Alpheo had always harbored a quiet fascination with the nomadic tribes—their wandering lives, the absence of tilled soil beneath their feet, and the way their existence seemed to glide past the very concept of permanence. He had long struggled to wrap his mind around the idea that entire peoples could thrive without the bedrock of agriculture, that they could live untethered to stone walls and wheat fields.

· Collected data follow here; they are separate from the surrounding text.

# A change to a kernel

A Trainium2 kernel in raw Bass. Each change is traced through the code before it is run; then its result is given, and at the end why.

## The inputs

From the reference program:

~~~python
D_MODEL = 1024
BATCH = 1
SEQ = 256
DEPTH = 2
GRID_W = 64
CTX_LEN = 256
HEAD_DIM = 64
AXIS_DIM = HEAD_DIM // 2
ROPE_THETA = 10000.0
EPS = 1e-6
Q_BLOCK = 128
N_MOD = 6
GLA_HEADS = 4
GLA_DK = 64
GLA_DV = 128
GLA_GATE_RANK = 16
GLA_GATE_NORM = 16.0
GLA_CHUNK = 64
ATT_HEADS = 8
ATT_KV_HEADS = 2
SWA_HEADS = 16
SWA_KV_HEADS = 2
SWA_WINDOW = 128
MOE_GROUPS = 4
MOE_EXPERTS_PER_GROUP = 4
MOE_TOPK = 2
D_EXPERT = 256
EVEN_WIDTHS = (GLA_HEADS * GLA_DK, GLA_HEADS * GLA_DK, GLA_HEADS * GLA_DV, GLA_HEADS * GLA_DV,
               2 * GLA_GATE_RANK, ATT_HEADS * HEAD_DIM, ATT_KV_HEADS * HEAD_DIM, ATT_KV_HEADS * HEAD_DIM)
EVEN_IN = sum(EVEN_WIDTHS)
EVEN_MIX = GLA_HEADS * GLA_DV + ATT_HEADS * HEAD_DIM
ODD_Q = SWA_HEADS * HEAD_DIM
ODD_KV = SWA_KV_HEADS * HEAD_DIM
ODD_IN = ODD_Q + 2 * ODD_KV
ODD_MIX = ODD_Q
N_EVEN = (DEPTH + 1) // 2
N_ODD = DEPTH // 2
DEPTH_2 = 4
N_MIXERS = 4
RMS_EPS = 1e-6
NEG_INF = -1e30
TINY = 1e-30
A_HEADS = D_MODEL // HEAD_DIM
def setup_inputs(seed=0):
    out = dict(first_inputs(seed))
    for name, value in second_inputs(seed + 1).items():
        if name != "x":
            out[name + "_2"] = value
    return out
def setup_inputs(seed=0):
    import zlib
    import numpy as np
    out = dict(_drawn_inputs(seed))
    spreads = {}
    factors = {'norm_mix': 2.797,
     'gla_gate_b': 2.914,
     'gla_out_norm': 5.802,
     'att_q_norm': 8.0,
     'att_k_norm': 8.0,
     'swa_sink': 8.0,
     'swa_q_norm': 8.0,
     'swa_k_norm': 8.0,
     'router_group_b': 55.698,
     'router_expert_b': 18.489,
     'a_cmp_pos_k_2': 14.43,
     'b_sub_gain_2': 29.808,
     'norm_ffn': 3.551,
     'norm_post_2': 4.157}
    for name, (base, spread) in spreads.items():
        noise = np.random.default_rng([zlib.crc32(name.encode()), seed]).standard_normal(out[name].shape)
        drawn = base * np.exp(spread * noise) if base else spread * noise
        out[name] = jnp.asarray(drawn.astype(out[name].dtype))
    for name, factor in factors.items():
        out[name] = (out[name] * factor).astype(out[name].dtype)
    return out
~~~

And with confusion, of course, came curiosity—the lifeblood of every true historian. That hunger for understanding had only deepened over the years, especially since Egil—his stalwart companion and the only one among them born to a nomadic lineage—could recall little of that life. Egil’s memories were fogged with time, and even those fragments stemmed from a period when his people had already been resettled under Romelian rule.

That thirst for knowledge was precisely why Alpheo had tasked Aron and Valen with keeping detailed journals throughout their journey. Every observation, custom, and idle conversation with the tribes was to be recorded and later sent back to the court. Alpheo didn’t expect these writings to yield any immediate political or strategic benefit—no, this was a matter of pride. Scholar’s pride.

History had taught Alpheo that whenever a nomadic culture brushed up against a settled civilization, one of two outcomes usually followed: the nomads either resisted and after looting the place, they would go theri merry way , or they were absorbed—bit by bit—into the world of cities, tax levies, and iron laws. Such was the fate of countless tribes that the old Romelian emperors had coaxed into their lands with promises of pasture, only to eventually civilize—or subdue—them.

There were exceptions, of course. The Mongols came to mind, who, despite forging empires and touching every continent with their thunderous hooves, somehow clung to fragments of their ancestral ways even into the modern age. A rarity, but a compelling one.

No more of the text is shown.